YOUR INSTRUCTIONS:
From the entries that follow, list every line in which the string "LDWEIGHTS" appears.
Segment Open
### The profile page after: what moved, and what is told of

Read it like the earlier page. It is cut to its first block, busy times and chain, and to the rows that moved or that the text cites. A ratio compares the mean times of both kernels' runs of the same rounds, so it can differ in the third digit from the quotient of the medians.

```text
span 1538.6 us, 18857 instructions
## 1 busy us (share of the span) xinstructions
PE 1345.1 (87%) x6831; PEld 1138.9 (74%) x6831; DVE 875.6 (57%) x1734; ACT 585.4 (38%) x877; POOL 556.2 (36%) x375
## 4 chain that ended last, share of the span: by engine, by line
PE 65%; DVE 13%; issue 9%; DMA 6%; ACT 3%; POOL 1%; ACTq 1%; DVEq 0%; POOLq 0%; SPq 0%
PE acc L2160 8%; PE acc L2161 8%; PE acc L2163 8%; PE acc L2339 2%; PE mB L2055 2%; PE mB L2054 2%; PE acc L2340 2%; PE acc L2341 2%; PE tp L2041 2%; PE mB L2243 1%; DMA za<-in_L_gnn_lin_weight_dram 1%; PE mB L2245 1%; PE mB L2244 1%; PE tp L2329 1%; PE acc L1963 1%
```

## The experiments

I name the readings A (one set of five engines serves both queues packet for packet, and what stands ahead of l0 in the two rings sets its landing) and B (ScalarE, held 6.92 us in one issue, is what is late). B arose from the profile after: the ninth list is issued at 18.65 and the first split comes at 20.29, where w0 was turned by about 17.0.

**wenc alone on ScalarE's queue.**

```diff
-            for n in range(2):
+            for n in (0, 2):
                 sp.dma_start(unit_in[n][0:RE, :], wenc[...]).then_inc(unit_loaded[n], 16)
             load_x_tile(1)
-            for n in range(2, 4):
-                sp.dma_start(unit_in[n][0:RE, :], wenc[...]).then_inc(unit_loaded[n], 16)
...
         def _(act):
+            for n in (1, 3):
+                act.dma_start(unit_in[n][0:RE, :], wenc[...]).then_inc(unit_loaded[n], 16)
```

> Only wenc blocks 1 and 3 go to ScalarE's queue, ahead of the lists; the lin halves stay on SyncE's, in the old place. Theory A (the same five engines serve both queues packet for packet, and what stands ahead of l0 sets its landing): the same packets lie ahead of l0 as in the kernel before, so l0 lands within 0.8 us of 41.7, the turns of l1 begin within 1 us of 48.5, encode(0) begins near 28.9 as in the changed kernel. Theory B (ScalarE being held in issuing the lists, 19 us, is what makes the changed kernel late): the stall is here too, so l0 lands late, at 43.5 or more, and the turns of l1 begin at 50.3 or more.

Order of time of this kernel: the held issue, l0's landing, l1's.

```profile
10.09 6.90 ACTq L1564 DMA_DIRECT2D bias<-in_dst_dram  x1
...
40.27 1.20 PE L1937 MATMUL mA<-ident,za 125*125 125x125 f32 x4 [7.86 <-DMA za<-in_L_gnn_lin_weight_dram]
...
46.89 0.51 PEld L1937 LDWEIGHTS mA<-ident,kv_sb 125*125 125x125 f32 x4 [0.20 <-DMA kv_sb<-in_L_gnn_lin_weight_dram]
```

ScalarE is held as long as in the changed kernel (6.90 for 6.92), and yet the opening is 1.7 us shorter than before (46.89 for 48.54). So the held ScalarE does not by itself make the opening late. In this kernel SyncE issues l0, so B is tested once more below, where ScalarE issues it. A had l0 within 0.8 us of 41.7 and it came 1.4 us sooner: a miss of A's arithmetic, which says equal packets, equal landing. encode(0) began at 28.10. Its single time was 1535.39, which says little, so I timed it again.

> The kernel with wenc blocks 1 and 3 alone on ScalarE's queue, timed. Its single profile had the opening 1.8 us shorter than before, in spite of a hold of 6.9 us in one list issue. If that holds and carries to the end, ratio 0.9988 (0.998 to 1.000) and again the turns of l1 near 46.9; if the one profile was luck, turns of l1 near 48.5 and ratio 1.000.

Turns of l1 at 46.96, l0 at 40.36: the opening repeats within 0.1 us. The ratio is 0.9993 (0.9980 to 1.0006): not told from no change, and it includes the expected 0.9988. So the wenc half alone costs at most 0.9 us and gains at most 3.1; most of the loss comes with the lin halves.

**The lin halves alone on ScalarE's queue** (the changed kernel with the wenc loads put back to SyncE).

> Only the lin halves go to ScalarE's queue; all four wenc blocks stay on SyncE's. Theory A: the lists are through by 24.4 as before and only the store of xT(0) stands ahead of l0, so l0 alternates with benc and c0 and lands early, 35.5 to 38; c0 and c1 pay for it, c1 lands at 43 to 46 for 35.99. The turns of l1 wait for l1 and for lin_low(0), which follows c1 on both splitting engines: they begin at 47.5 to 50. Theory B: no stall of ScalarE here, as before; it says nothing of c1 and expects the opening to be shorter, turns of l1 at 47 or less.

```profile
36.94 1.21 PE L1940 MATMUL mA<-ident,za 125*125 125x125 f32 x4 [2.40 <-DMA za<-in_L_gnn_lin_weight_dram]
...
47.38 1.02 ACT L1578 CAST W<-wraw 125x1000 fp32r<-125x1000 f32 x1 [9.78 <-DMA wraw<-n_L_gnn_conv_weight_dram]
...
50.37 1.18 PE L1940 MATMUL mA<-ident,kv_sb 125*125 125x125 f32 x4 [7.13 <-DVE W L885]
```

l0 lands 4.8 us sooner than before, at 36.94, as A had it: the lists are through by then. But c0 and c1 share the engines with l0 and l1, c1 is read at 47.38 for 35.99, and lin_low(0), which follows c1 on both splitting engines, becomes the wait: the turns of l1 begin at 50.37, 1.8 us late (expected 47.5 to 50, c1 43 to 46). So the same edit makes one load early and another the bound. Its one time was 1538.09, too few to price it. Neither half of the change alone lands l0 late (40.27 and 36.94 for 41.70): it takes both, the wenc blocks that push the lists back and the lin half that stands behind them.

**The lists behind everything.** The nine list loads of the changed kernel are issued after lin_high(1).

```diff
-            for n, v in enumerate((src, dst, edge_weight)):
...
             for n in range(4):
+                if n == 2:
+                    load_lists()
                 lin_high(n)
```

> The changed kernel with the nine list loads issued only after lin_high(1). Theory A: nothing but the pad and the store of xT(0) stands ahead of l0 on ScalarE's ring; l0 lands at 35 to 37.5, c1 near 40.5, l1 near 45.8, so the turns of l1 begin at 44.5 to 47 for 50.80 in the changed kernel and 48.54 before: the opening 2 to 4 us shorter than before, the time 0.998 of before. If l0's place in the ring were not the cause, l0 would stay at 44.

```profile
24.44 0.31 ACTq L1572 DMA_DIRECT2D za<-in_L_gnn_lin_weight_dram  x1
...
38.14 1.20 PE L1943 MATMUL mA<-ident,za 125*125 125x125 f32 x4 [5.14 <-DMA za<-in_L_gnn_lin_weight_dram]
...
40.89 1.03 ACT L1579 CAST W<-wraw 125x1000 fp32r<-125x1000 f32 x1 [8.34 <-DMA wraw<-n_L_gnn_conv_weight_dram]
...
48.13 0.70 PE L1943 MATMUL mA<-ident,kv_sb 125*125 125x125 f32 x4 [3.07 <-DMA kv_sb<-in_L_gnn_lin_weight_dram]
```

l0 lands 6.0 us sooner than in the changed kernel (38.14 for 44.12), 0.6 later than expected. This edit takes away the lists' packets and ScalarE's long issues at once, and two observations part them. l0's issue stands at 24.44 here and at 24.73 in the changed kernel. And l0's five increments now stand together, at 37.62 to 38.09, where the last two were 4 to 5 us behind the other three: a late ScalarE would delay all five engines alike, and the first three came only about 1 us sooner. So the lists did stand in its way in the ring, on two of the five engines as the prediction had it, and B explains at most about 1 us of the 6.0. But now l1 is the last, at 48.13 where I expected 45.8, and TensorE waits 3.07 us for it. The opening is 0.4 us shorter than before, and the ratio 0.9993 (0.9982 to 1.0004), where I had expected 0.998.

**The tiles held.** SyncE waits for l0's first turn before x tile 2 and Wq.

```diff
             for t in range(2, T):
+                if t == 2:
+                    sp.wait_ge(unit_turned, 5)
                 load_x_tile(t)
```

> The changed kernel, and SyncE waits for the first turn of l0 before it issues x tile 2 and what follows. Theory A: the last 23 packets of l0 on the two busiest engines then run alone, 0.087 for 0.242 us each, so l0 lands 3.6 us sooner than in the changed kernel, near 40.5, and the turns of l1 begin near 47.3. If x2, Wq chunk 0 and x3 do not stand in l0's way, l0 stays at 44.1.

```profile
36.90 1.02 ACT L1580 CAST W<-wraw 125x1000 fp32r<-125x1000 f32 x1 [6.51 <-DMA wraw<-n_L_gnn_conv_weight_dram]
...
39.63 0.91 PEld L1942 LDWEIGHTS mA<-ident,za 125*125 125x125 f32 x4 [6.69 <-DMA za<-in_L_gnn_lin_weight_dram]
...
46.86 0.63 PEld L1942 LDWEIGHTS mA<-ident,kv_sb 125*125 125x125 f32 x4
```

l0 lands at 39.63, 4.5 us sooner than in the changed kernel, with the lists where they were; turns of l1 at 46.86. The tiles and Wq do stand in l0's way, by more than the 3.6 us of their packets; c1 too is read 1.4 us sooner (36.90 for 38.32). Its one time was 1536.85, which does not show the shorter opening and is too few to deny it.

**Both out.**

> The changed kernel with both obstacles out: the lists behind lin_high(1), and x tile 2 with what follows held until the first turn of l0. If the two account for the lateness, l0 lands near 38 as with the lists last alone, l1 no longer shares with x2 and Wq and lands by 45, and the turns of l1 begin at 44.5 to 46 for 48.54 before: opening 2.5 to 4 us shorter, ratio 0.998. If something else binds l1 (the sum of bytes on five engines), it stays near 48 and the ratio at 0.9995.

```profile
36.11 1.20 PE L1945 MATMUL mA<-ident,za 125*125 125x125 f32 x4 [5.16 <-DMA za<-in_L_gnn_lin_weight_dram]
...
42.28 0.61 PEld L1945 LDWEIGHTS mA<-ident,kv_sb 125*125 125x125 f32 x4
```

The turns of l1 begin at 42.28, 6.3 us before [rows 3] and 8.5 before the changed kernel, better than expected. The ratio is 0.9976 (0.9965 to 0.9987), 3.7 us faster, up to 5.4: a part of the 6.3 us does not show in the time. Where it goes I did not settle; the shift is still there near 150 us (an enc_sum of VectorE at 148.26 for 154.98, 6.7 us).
Segment Closed
RESPONSE BELOW:
46.89 0.51 PEld L1937 LDWEIGHTS mA<-ident,kv_sb 125*125 125x125 f32 x4 [0.20 <-DMA kv_sb<-in_L_gnn_lin_weight_dram]
39.63 0.91 PEld L1942 LDWEIGHTS mA<-ident,za 125*125 125x125 f32 x4 [6.69 <-DMA za<-in_L_gnn_lin_weight_dram]
46.86 0.63 PEld L1942 LDWEIGHTS mA<-ident,kv_sb 125*125 125x125 f32 x4
42.28 0.61 PEld L1945 LDWEIGHTS mA<-ident,kv_sb 125*125 125x125 f32 x4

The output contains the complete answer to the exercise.